2.BÖLÜM "DOSYA"

3.5K 186 47
                                    

Selam!

Benim için buraya bir kalp bırakabilir misiniz? ✨✨

"Niyeti olmayanın hep bir bahanesi vardır."

(Bölüm Şarkısı: Fırat Tanış - Yani)

                                      ***

Hayatta her zaman güzellikler olduğuna, hayatın her zaman bize güzel şeyler verdiğine emin olduğum bir hayat geçirdim bu yaşıma kadar. Tesadüfler, ruhumu aydınlattı hep; tamamen inandım kadere, tesadüflere.

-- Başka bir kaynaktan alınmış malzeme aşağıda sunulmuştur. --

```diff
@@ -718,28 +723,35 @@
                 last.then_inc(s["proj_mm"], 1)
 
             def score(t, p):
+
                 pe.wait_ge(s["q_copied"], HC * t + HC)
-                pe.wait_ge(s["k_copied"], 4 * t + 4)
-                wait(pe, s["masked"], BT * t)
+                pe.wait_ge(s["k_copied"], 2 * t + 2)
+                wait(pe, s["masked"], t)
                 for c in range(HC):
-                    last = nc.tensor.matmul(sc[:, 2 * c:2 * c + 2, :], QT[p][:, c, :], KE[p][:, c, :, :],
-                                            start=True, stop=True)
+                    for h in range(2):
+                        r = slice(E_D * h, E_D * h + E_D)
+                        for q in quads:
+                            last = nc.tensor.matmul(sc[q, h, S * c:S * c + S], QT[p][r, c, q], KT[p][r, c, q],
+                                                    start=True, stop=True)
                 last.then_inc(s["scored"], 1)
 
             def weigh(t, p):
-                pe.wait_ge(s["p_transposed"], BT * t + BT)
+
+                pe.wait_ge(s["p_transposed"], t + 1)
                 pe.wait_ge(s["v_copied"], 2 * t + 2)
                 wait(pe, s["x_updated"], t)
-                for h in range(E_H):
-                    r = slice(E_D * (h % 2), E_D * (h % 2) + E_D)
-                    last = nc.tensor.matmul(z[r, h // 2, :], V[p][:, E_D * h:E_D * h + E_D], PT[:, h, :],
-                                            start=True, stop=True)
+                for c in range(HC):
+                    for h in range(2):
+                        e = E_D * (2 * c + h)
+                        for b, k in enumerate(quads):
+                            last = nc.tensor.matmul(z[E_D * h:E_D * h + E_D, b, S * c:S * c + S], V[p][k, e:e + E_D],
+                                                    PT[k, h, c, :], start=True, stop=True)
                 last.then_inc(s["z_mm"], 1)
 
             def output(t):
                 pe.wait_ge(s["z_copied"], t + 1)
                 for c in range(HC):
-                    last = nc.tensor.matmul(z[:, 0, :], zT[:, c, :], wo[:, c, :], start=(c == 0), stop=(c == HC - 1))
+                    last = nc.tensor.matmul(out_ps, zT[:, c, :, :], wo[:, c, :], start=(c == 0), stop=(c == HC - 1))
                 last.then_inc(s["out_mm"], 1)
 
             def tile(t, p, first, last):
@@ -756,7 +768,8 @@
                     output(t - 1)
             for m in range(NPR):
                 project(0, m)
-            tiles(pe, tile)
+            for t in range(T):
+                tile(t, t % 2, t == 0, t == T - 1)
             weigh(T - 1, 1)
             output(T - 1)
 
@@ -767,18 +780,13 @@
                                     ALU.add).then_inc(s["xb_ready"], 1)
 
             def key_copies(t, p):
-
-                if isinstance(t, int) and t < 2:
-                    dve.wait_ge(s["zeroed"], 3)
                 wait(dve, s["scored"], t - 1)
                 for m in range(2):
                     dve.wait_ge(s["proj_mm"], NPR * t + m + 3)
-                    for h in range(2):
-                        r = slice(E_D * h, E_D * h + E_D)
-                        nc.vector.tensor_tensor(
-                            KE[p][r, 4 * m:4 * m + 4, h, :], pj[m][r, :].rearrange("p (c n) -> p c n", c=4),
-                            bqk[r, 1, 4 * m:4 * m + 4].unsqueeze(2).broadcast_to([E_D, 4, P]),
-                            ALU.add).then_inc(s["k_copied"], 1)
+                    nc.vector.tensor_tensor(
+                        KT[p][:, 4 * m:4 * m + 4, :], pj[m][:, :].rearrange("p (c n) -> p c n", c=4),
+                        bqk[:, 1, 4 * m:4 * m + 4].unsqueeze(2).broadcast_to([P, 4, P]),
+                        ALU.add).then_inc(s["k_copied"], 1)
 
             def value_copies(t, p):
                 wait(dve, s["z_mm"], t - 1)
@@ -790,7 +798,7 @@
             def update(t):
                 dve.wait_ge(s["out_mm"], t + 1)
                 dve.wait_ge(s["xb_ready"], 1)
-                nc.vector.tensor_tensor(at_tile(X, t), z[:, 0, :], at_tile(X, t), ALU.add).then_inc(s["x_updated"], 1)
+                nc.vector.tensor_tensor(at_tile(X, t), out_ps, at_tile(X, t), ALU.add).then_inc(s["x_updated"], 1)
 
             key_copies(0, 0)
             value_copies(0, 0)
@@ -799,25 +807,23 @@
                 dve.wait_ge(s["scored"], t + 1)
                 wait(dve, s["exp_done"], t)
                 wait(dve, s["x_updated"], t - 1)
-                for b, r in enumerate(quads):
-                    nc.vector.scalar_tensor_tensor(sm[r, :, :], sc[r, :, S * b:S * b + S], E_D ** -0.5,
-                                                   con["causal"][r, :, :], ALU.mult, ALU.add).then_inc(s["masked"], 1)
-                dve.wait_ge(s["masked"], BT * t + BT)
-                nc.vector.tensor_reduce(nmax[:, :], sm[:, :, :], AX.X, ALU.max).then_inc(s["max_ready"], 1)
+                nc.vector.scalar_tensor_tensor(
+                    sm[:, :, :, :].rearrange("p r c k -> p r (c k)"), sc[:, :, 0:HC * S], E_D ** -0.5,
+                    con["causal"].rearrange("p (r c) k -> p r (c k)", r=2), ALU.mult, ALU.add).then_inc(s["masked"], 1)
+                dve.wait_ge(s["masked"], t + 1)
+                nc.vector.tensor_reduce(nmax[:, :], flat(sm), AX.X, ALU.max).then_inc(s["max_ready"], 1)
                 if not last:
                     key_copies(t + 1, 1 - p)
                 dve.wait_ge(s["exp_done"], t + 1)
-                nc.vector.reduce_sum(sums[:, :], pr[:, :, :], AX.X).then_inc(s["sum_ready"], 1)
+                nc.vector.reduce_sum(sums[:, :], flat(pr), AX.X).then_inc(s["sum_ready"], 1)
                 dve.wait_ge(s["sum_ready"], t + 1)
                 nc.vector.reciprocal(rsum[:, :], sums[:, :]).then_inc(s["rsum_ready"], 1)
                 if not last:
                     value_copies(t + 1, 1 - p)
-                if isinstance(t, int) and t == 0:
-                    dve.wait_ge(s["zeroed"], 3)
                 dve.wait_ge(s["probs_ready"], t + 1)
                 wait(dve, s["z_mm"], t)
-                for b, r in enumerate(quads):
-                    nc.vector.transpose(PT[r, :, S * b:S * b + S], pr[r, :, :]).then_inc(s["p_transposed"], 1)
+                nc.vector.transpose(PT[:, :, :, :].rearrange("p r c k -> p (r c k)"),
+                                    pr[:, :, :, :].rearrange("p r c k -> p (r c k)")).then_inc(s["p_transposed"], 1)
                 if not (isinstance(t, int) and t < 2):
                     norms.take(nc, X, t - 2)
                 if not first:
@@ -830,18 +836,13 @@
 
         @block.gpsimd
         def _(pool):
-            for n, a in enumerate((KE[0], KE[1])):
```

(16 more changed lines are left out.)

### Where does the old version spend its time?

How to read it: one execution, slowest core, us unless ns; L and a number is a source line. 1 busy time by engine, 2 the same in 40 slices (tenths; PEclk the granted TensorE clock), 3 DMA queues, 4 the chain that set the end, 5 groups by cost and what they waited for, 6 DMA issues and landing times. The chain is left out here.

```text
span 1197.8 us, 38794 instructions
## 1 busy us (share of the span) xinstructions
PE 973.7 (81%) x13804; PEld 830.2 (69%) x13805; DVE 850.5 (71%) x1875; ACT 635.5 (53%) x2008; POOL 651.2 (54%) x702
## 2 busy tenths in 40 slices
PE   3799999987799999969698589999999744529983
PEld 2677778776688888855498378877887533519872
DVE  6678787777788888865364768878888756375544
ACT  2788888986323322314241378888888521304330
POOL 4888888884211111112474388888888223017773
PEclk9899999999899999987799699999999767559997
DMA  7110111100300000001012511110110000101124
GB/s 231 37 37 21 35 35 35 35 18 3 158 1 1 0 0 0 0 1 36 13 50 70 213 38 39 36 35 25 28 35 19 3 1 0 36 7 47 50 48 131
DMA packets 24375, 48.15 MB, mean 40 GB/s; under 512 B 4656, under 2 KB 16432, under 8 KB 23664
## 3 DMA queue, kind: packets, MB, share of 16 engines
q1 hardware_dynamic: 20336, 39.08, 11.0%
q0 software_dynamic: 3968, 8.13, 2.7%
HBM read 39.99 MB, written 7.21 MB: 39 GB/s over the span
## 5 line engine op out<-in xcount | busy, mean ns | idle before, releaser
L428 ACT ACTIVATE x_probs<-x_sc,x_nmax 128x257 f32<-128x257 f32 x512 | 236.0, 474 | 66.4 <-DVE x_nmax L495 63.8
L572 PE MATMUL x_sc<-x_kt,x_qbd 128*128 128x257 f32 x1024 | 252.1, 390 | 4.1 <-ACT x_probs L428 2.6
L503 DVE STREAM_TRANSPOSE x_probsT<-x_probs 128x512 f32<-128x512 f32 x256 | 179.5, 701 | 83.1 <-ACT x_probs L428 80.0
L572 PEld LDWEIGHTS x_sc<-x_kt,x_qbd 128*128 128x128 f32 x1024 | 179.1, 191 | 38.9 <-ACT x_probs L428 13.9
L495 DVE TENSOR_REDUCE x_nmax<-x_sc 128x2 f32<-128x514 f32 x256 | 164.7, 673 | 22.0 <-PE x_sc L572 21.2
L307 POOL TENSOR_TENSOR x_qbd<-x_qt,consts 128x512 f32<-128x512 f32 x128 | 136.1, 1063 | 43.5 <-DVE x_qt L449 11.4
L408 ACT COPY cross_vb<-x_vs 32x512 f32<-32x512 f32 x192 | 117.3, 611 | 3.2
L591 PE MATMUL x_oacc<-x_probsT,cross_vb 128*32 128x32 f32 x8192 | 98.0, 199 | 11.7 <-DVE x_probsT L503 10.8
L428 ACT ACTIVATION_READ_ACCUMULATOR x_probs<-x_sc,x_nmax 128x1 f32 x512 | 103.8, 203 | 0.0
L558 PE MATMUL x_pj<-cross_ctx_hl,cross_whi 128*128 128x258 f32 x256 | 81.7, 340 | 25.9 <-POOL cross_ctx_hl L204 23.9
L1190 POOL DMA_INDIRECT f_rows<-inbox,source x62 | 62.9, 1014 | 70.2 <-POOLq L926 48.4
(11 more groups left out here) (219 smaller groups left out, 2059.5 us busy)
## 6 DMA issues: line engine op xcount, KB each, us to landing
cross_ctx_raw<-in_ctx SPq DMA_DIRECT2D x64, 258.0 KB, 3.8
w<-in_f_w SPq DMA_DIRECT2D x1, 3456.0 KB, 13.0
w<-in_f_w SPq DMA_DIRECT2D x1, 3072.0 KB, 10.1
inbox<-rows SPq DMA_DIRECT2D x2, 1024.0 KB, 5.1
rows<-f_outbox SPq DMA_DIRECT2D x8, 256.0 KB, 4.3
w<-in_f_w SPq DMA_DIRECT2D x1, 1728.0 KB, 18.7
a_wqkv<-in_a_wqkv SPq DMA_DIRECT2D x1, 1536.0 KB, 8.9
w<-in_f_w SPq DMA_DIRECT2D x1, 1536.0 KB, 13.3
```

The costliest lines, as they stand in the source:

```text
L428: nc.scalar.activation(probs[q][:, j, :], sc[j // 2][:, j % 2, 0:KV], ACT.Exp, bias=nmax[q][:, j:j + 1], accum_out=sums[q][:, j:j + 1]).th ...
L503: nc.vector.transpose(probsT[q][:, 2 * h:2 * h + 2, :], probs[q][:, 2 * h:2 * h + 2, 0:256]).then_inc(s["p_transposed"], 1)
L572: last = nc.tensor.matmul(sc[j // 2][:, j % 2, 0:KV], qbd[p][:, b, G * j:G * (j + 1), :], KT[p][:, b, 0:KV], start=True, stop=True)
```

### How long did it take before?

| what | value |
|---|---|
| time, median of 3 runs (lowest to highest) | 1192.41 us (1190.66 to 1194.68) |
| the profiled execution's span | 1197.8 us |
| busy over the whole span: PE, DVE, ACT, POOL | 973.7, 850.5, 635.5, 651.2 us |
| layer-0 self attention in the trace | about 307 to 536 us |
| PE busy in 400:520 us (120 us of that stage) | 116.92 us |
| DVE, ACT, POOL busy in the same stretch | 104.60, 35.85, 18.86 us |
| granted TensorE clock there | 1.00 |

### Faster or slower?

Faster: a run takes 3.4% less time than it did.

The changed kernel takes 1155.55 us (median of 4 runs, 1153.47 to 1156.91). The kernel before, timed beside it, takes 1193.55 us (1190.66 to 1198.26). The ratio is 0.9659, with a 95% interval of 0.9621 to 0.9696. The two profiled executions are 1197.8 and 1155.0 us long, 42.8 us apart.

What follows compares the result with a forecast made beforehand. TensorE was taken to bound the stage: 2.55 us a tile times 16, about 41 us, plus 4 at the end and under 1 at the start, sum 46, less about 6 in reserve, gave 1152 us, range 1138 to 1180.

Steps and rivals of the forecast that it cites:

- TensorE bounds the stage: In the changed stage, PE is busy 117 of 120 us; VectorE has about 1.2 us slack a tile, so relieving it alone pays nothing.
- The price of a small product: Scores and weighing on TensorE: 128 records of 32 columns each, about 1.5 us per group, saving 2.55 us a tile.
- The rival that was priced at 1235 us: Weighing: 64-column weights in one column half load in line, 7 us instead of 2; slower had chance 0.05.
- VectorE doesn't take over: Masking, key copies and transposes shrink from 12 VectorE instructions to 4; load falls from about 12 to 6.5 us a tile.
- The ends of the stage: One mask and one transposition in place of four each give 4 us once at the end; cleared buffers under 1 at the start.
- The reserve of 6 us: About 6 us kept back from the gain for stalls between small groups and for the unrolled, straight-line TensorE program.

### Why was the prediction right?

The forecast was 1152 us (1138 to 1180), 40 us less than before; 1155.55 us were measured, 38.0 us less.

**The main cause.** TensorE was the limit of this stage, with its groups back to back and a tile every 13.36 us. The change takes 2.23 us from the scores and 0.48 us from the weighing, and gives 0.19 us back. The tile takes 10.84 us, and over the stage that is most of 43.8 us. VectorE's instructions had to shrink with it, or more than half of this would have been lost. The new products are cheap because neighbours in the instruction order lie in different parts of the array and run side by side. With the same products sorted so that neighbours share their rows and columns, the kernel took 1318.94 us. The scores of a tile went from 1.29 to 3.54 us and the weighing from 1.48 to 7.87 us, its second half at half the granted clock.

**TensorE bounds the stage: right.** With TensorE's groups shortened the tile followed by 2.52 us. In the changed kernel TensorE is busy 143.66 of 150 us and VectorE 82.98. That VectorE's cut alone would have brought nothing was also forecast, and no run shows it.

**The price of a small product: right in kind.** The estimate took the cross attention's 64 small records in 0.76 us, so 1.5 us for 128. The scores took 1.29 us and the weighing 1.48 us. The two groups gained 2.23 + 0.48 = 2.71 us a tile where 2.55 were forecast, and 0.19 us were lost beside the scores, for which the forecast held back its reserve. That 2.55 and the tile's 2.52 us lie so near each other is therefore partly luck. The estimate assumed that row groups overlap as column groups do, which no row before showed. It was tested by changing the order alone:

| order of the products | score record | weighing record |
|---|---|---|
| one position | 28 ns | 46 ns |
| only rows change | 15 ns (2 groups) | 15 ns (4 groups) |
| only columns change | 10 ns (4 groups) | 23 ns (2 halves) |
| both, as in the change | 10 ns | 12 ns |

Önüme bir kedinin çıkıp miyavlaması, onunla aramda oluşan derin bağ onu alıp eve götürmem ve ona mutlu geçen bir gece yaşatmam gerekirdi hep. Kader onu benim önüme çıkarmıştı. Tesadüfen karşılaşmıştık ve bana ihtiyacı vardı.

Aylar sonra çok uzaklarda gördüğüm o kedi, gerçekten de tesadüflerin var olduğuna inandırmıştı beni. Tesadüfler vardı, hayatın tam içindeydi.

Şu anki tesadüf neydi, anlamakta zorluk çekiyordum. Dün gece, kapüşonlu hırkasıyla sokaklarda dolanıp sigara içen o sert bakışlı adam şimdi karşımda smokininin içinde son derece zarif ve bir salon beyefendisi gibi oturuyordu.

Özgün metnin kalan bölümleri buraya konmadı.